Худое, с обтянутыми кожей скулами, а потому хмурое лицо – это Алешка вслушивается в хрипатый патетический басок:
– За трудовую сознательность, рабоче-крестьянскую дисциплину и преданность мировой революции, а также за призовую стрельбу и понимание текущего момента наградить комвзвода Алексея Трофимова красными революционными шароварами!..
Алексей вдруг широко улыбнулся, и вся его хмурость тотчас же ушла, а тут еще и гармошка заиграла туш.
В заснеженной Москве было тихо. Спешили куда-то редкие прохожие и еще более редкие сани, стояли за чем-то молчаливые очереди, и никуда не торопились еще более редкие постовые на площадях. Столица казалась вымершей.
И совсем уж вымершими казались ее переулки, притихшие в непролазных сугробах. С забитыми наглухо подъездами, с закрытыми на все цепи и засовы железными воротами дворов, с врезанными в окна жестяными трубами буржуек.
А вот в одном из домов – большом, каменном, с двумя облезлыми львами у подъезда – жизнь все-таки чувствовалась. И в том, что парадная дверь его не была заколочена, и в том, что на стенах возле подъезда, на самих дверях и даже на львах были расклеены многочисленные рукописные объявления:
«Домашние обеды. Французская кухня».
«Сохрани здоровье. Рецепты народной медицины».
«Предсказание судьбы. Гадания по тибетским таблицам».
«Культурный досуг за картами. Винт, вист, преферанс, покер, белот».
«Быв. воспитанница Смольного института дает уроки хороших манер».
«Учу на арфе. Приходить со своим инструментом».

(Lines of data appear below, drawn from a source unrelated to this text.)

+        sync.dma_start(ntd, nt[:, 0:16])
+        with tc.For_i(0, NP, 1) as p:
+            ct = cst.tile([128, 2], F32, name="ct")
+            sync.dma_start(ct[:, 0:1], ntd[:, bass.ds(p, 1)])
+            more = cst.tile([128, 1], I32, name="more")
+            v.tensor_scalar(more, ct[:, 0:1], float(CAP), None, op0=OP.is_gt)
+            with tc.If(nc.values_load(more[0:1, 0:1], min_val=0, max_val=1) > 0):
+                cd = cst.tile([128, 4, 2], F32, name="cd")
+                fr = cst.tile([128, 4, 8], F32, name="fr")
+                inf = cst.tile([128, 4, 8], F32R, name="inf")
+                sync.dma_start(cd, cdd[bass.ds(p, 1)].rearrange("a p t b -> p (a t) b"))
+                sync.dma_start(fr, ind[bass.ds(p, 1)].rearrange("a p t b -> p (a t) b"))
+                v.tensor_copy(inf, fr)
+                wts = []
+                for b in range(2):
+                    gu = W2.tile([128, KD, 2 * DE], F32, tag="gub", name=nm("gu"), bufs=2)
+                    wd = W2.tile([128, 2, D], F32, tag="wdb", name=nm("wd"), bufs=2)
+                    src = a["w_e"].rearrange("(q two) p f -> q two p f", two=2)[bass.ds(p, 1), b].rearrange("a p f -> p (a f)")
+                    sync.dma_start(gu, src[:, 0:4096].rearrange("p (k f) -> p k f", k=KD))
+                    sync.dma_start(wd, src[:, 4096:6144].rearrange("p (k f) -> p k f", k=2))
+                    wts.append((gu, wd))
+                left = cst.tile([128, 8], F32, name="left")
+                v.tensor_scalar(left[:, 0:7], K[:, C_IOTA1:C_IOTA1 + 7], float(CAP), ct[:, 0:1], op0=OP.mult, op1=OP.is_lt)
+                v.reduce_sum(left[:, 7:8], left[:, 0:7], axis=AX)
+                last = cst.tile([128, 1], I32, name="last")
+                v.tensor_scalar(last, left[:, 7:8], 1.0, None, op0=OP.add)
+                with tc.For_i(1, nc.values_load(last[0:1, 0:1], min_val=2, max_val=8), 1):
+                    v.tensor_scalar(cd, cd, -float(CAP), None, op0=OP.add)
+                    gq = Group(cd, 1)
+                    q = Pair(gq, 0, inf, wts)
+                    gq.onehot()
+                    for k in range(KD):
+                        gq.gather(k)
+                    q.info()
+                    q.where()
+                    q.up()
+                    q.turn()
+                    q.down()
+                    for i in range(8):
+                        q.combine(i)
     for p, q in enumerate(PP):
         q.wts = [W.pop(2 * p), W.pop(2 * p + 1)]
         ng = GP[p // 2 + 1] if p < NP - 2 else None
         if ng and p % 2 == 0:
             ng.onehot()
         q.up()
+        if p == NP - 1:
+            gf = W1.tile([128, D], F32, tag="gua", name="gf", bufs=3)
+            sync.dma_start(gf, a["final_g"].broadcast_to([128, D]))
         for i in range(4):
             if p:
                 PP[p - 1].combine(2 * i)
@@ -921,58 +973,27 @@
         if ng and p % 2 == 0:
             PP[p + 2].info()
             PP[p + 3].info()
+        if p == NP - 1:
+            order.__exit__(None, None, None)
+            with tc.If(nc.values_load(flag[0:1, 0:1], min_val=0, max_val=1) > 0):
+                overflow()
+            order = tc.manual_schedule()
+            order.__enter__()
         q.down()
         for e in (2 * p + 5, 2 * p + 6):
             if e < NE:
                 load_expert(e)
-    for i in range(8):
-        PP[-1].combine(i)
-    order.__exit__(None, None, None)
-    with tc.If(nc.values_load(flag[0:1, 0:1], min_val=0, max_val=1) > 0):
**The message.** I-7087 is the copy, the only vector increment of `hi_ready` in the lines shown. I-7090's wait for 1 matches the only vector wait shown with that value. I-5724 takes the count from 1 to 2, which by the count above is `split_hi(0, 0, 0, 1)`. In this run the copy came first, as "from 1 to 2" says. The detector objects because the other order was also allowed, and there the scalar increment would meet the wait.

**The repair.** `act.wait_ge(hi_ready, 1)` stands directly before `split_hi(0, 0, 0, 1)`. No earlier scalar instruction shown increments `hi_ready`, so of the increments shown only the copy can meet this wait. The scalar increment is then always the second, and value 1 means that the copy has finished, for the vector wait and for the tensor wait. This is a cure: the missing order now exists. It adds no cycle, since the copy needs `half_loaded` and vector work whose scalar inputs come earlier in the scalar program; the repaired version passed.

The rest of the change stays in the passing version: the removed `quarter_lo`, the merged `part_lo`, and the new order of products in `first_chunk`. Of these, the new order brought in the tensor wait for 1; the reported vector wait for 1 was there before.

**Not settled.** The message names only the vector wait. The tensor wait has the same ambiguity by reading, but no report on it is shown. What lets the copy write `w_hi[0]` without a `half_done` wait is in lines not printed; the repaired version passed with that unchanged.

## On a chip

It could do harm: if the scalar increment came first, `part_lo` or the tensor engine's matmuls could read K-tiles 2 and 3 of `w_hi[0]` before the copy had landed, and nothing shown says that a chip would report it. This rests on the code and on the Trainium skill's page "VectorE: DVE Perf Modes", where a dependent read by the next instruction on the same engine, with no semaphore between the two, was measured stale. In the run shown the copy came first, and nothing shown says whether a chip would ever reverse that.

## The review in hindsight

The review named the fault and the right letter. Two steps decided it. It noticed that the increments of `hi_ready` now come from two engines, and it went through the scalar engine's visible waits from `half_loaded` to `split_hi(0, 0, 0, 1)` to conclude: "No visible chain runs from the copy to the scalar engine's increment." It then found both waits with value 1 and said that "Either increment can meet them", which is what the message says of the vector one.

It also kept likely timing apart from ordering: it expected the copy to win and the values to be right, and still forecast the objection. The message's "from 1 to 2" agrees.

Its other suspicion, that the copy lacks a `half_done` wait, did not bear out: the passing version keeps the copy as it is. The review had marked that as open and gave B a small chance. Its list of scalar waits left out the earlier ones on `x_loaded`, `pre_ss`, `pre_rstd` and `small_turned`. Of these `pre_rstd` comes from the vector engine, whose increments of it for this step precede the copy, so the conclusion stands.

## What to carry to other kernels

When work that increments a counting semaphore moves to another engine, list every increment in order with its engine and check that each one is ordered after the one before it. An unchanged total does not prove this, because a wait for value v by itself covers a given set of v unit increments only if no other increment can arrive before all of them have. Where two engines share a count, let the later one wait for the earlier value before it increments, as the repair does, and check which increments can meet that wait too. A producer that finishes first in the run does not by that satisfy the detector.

Из подъезда вышла Любочка в наброшенной на плечи шубке. И шубка была иной, и Любочка – похудевшей и повзрослевшей. Она держала в руках подобное прочим рукописное объявление и присматривала местечко, куда бы его приклеить, когда позади раздался хруст снега, и она оглянулась.

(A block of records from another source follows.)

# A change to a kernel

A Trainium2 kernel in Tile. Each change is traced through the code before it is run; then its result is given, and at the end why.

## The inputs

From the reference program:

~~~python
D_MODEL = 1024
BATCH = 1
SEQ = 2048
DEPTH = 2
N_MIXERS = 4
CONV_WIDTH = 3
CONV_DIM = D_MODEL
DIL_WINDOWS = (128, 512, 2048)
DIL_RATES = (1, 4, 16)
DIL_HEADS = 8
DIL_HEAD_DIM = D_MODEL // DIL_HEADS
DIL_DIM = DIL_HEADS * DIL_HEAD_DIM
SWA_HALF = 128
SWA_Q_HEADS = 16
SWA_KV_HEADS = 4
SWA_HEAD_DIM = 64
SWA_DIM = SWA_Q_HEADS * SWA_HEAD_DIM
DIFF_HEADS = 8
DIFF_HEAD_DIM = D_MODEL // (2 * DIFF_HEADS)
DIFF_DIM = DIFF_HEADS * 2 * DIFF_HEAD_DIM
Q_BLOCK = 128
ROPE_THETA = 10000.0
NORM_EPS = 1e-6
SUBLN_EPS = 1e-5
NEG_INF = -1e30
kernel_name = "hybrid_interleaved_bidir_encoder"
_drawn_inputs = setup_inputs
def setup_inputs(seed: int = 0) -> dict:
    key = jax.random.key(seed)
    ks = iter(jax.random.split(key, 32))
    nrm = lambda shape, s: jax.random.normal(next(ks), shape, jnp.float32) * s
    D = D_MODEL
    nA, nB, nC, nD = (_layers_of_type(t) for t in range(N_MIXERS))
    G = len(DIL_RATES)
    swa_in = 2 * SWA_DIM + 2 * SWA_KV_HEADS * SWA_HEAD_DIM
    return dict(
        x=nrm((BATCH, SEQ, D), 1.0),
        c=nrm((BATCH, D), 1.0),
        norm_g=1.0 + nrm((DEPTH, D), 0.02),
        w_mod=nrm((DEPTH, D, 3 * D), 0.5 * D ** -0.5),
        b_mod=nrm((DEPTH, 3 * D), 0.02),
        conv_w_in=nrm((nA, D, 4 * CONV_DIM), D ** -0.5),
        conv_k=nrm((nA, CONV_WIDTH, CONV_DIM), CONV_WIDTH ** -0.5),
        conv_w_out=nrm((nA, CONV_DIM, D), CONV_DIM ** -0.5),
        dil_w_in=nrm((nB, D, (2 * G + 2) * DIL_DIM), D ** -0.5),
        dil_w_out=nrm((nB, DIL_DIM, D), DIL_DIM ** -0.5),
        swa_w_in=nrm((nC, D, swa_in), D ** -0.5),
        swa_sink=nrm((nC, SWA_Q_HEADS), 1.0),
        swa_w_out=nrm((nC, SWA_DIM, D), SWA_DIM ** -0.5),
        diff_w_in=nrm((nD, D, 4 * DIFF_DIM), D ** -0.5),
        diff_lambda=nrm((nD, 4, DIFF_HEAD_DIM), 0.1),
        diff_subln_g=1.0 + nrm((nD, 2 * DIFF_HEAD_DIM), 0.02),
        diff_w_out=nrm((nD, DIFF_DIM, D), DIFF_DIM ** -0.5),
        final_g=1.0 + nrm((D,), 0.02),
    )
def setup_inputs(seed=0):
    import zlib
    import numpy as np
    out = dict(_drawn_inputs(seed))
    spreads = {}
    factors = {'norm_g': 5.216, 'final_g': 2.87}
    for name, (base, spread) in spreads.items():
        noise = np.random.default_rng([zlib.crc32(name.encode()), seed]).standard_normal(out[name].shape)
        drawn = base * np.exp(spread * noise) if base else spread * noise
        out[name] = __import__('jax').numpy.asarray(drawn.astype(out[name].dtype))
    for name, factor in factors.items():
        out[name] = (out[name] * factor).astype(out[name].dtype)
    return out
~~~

Перед нею стоял Алексей. В буденовке и шинели, подпоясанной солдатским ремнем, на котором висели шашка и револьверная кобура. Он смотрел на девушку в старенькой шубке, на облезлых каменных львов у подъезда, опять – на Любочку, веря и не веря собственным глазам.
Любочка презрительно повела плечиком, кое-как прилепила объявление и, не оглядываясь, убежала в подъезд.
Алексей проводил ее ошарашенным взглядом, потом подошел к объявлению и начал внимательно его читать.
«Сегодня имеет быть концерт из произведений Моцарта. Вход за умеренную плату с непременным добровольным пожертвованием одного полена дров с каждой персоны».
В просторной и почти пустой гостиной Любочка расставляла кресла и стулья полукругом перед сдвинутым к стене роялем и тремя пюпитрами. Над роялем висели два увеличенных фотографических портрета: кавалерийского полковника в парадном мундире с многочисленными орденами и пожилой дамы в скромном платье с аккуратным белым воротничком. К углу рамки каждой фотографии была прикреплена узенькая ленточка крепа, а лица на них чем-то напоминали Любочку.
И это было единственным, что уцелело на стенах. Лишь темные прямоугольники невыгоревших обоев указывали на то, что когда-то в этой гостиной висели не только два этих портрета.
Тихо скрипнула дверь в квартиру, но Любочка сразу насторожилась:
– Кто там?
– Это я, Любочка, – ответил женский голос.
В прихожей пожилая няня, которую когда-то Алешка принял за горничную, снимала с плеча сумку. Потом размотала платок, сняла его и тяжелое пальто, присела, стаскивая боты. Из гостиной вышла Любочка. Остановилась в дверях.
– Сегодня имеет быть концерт, няня, – с гордостью сообщила Любочка.
– Что Аркадий Илларионович, поправился? Славу богу!